На Конюшенной, в доме, который, как и тридцать, как и сорок лет назад, солидно скучал в соседстве со скромной Финской церковью, Лопатин бывал ежедневно: там по-прежнему жил Николай Францевич Даниельсон. И по-прежнему был он Лопатину попросту Фрицем, а Лопатин ему, как и прежде, просто Германом.

Лопатин смолоду любил этого долговязого, спокойно-задумчивого бухгалтера, лишь однажды сильно разгневался на него. Не то в конце семидесятых, не то в начале восьмидесятых, словом, при очередной панике, когда шваркала метла административных высылок, Фриц отпраздновал труса: не пустил ночевать нелегального Германа. Лопатин этого долго не прощал. А потом взял да и отделал на все корки, призывая тень Карла Двенадцатого полюбоваться жалким потомком шведского рыцарства; хотя, правду сказать, и мизинца не дал бы за то, что Даниельсон рыцарских кровей, а не бюргерских. У Фрица был вид нашкодившего гимназиста. Бедняга краснел и бледнел, едва не разревелся. Лопатин махнул рукой, велел подавать чай, и Фриц был счастлив.

После Шлиссельбурга, при первом свидании на Конюшенной, Даниельсон достал давние письма Маркса, перебирал и указывал – вот, вот, вот: «Здесь получены самые тревожные известия о нашем общем друге…»; «Немногих людей я так люблю и уважаю, как его»; «Судьба нашего милого общего друга глубоко волнует всю мою семью».

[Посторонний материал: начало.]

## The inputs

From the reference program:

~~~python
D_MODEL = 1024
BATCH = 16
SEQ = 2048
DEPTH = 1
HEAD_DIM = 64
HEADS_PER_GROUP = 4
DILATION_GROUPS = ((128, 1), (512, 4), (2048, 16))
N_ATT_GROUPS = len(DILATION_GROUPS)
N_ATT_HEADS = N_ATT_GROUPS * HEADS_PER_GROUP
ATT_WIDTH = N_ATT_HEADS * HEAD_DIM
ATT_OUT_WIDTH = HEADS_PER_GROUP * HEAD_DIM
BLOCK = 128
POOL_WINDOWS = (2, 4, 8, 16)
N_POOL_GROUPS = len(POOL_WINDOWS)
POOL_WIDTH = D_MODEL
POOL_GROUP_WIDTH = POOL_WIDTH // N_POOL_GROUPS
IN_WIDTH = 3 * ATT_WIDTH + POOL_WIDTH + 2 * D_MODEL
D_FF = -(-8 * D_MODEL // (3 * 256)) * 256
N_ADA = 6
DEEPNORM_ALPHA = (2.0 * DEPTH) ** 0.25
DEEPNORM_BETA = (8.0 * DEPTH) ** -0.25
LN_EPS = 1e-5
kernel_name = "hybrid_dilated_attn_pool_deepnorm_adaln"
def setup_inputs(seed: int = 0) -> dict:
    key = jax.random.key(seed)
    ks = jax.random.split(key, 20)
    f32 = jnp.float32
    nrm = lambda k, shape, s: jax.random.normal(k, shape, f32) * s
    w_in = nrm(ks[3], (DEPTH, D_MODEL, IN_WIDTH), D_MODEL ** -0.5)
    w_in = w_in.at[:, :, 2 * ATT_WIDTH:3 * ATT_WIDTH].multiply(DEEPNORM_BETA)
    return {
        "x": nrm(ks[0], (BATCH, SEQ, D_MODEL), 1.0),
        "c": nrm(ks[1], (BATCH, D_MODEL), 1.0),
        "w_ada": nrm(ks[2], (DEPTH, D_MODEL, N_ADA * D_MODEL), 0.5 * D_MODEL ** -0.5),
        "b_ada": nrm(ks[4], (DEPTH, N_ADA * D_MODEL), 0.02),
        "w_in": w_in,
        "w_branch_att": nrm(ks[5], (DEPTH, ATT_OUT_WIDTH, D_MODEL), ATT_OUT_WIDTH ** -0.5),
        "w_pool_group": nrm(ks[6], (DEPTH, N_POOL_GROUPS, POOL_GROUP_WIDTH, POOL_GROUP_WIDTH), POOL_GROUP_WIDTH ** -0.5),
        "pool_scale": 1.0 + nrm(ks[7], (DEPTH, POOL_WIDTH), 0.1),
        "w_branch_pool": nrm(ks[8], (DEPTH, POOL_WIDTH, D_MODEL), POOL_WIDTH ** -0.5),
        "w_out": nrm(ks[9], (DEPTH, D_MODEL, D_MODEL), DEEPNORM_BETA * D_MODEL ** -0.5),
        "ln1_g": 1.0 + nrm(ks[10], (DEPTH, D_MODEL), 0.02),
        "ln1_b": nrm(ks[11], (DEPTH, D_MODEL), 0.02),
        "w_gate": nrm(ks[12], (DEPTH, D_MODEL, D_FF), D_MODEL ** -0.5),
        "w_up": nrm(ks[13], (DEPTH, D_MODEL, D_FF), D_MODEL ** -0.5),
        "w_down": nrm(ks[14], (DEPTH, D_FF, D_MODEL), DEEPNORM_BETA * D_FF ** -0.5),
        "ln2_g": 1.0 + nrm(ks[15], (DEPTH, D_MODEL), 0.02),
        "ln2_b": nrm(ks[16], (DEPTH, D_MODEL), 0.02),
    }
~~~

Герман Александрович отвел глаза и опустил голову: «Я всегда и все разбирал у старика, когда знал, на каком языке написано то или это». Должно быть, потому так сказал, что вдруг и перестал разбирать, слились строчки, поплыли. И, умеряя тяжелое колотье в груди, пустил в ход спасительную иронию: «А твои каракули ко мне в Вильну – едва разбираю».

Мерной, журавлиной походкой, минута в минуту уходил педантичный Фриц «служить капиталу», уходил, как и встарь, на Екатерининский канал, в Общество взаимного кредита, оставляя Германа наедине с письмами Маркса и Энгельса, адресованными ему, Даниельсону.

Стучали кабинетные часы. К их бою прислушивались книги. Книги выстроились в каре, узко и высоко разомкнутое бледным окном… Помнится, Герцен говаривал, что есть переписка, на которой запеклась кровь событий. В той, что переводил он, Лопатин, переводил не ради упражнения, а публикации ради, струился ток наблюдений и мыслей значения непреходящего.

Отрываясь от работы, закуривая и рассеянно обводя взглядом книжное каре, Герман Александрович думал о том, что его друга даже и в молодости живая жизнь интересовала лишь в книжных отражениях, в отвлеченном анализе. А вот он-то, Лопатин, всегда был жаден до повседневной обыденности… Он поднимался, выходил в столовую, звал Лиду, сестру и домоправительницу Даниельсона, подступал к ней с расспросами, как они тут жили-были в те годы, которые он, Герман, извел в Шлюшине. На длинном, блеклом лице старой девы, существа добрейшего, появлялось выражение озадаченное и виноватое – она не умела отыскать ничего яркого, достойного внимания. Лопатин настаивал: «Ну-с, Лидусенька?» – «Да будет тебе», – отвечала она не без досады, но вместе и радуясь, что все же, выходит, Герману вроде бы не о чем сожалеть. И он радовался тоже, понимал, что все это вздор, но возвращался в кабинет, к своей работе, ощущая прилив свежих сил.

Он успел подготовить публикацию писем Маркса и Энгельса, прежде чем пристав отобрал у него паспорт и пригрозил тюрьмой за самовольную отлучку из Вильны.

Мозглым днем Герман Александрович отправился на Варшавский вокзал и уехал. Неделя, другая, и он опять совершит партизанский набег.